> _Required work_
Once you reach the line containing "is non-empty. This" in the entries below, write out that line and each one after it down to the line containing "With gu tiles", exactly and with nothing added.

> _Input records_
|---|
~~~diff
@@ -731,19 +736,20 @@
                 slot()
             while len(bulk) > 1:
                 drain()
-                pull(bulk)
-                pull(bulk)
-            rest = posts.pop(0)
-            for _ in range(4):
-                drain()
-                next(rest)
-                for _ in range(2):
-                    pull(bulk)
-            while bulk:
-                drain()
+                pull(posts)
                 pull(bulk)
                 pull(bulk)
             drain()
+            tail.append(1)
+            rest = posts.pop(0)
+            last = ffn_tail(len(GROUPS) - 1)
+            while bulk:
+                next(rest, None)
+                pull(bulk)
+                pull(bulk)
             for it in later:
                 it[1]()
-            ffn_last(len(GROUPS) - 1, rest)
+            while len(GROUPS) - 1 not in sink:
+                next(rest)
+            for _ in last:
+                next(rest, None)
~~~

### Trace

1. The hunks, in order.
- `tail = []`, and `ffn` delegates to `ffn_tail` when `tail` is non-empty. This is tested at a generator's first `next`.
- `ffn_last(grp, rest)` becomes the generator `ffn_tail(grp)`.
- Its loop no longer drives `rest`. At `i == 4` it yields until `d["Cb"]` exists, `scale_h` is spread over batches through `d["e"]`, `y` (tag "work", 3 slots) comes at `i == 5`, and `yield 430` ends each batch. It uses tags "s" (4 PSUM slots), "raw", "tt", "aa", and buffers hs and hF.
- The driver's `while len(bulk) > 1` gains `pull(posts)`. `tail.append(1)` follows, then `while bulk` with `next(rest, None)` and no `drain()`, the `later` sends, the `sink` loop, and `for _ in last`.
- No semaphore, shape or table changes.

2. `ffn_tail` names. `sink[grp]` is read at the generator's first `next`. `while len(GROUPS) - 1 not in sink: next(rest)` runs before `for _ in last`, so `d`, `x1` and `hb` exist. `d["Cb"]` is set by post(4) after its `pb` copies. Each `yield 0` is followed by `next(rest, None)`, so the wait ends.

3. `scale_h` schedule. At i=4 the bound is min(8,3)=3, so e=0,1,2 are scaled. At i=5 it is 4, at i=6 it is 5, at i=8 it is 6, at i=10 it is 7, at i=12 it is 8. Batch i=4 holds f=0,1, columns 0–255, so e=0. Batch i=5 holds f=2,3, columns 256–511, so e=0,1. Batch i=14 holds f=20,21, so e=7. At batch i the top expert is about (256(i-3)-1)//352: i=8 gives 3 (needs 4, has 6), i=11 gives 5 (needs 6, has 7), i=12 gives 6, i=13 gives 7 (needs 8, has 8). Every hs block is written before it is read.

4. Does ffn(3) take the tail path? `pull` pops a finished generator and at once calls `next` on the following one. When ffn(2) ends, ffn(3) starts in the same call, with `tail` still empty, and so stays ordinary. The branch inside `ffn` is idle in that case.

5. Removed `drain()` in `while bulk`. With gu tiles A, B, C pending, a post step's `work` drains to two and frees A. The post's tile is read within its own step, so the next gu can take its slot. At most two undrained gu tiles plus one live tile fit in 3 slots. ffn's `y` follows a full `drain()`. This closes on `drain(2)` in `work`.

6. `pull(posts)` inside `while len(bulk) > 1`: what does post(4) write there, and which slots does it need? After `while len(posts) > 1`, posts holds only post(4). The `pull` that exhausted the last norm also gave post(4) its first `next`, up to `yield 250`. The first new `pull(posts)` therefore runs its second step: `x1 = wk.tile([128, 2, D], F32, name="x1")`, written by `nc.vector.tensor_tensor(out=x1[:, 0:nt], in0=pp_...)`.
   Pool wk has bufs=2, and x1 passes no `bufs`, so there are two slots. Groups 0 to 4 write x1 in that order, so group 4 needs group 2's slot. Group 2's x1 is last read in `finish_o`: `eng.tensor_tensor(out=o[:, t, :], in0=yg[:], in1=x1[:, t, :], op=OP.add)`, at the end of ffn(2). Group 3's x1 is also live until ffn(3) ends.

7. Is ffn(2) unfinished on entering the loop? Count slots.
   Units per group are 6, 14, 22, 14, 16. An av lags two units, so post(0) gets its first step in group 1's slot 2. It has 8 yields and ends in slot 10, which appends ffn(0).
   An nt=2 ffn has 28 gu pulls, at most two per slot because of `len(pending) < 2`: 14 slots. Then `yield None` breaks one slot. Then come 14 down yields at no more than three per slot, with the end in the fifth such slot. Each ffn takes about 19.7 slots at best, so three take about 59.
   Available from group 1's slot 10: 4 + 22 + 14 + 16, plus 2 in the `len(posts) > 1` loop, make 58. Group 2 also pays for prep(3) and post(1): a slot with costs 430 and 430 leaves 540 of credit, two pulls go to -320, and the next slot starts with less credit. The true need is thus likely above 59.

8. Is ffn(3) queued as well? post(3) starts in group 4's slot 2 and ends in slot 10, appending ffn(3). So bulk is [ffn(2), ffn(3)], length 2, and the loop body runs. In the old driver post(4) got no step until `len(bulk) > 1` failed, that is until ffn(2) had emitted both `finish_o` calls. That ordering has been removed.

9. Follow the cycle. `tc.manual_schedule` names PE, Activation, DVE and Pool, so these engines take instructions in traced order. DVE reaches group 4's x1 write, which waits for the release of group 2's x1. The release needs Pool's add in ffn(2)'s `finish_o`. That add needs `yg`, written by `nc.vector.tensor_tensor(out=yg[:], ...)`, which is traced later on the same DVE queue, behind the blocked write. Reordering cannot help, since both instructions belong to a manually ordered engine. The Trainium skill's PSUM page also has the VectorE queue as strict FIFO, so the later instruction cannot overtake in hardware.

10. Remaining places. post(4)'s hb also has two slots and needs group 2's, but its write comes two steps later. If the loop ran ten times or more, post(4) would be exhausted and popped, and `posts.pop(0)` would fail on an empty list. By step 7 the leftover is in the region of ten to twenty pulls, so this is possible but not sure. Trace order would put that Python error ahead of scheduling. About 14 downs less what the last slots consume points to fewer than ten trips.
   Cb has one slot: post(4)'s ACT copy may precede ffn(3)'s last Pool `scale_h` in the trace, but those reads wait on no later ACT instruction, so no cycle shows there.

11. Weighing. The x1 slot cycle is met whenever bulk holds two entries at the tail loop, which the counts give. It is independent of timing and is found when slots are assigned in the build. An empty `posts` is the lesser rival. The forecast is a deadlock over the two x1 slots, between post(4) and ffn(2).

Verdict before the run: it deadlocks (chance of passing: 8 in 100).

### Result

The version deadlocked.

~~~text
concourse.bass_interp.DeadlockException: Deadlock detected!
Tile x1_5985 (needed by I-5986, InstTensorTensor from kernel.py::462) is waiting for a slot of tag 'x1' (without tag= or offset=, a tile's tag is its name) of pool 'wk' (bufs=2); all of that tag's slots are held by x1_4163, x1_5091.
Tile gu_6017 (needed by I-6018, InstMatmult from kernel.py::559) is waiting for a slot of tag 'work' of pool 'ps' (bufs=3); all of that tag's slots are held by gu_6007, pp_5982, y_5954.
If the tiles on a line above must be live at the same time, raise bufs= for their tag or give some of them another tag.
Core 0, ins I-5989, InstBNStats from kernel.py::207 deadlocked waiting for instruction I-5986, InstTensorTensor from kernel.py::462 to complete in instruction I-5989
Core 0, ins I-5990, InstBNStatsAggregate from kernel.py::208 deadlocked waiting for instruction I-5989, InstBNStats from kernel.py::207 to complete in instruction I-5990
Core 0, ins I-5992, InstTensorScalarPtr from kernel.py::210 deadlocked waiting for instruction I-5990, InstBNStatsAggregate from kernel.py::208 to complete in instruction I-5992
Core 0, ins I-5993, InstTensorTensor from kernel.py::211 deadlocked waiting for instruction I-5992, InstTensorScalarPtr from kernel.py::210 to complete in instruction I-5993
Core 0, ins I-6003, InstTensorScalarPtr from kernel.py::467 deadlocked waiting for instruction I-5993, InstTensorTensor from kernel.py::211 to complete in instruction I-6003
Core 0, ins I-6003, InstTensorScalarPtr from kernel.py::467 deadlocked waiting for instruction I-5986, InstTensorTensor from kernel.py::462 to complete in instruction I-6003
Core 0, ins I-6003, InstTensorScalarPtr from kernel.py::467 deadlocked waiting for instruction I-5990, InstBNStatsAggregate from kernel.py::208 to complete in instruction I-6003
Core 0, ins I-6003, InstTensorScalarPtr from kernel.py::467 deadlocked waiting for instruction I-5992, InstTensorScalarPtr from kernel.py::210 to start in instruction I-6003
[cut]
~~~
|---|
> _Task answer_
- `tail = []`, and `ffn` delegates to `ffn_tail` when `tail` is non-empty. This is tested at a generator's first `next`.
- `ffn_last(grp, rest)` becomes the generator `ffn_tail(grp)`.
- Its loop no longer drives `rest`. At `i == 4` it yields until `d["Cb"]` exists, `scale_h` is spread over batches through `d["e"]`, `y` (tag "work", 3 slots) comes at `i == 5`, and `yield 430` ends each batch. It uses tags "s" (4 PSUM slots), "raw", "tt", "aa", and buffers hs and hF.
- The driver's `while len(bulk) > 1` gains `pull(posts)`. `tail.append(1)` follows, then `while bulk` with `next(rest, None)` and no `drain()`, the `later` sends, the `sink` loop, and `for _ in last`.
- No semaphore, shape or table changes.

2. `ffn_tail` names. `sink[grp]` is read at the generator's first `next`. `while len(GROUPS) - 1 not in sink: next(rest)` runs before `for _ in last`, so `d`, `x1` and `hb` exist. `d["Cb"]` is set by post(4) after its `pb` copies. Each `yield 0` is followed by `next(rest, None)`, so the wait ends.

3. `scale_h` schedule. At i=4 the bound is min(8,3)=3, so e=0,1,2 are scaled. At i=5 it is 4, at i=6 it is 5, at i=8 it is 6, at i=10 it is 7, at i=12 it is 8. Batch i=4 holds f=0,1, columns 0–255, so e=0. Batch i=5 holds f=2,3, columns 256–511, so e=0,1. Batch i=14 holds f=20,21, so e=7. At batch i the top expert is about (256(i-3)-1)//352: i=8 gives 3 (needs 4, has 6), i=11 gives 5 (needs 6, has 7), i=12 gives 6, i=13 gives 7 (needs 8, has 8). Every hs block is written before it is read.

4. Does ffn(3) take the tail path? `pull` pops a finished generator and at once calls `next` on the following one. When ffn(2) ends, ffn(3) starts in the same call, with `tail` still empty, and so stays ordinary. The branch inside `ffn` is idle in that case.

5. Removed `drain()` in `while bulk`. With gu tiles A, B, C pending, a post step's `work` drains to two and frees A. The post's tile is read within its own step, so the next gu can take its slot. At most two undrained gu tiles plus one live tile fit in 3 slots. ffn's `y` follows a full `drain()`. This closes on `drain(2)` in `work`.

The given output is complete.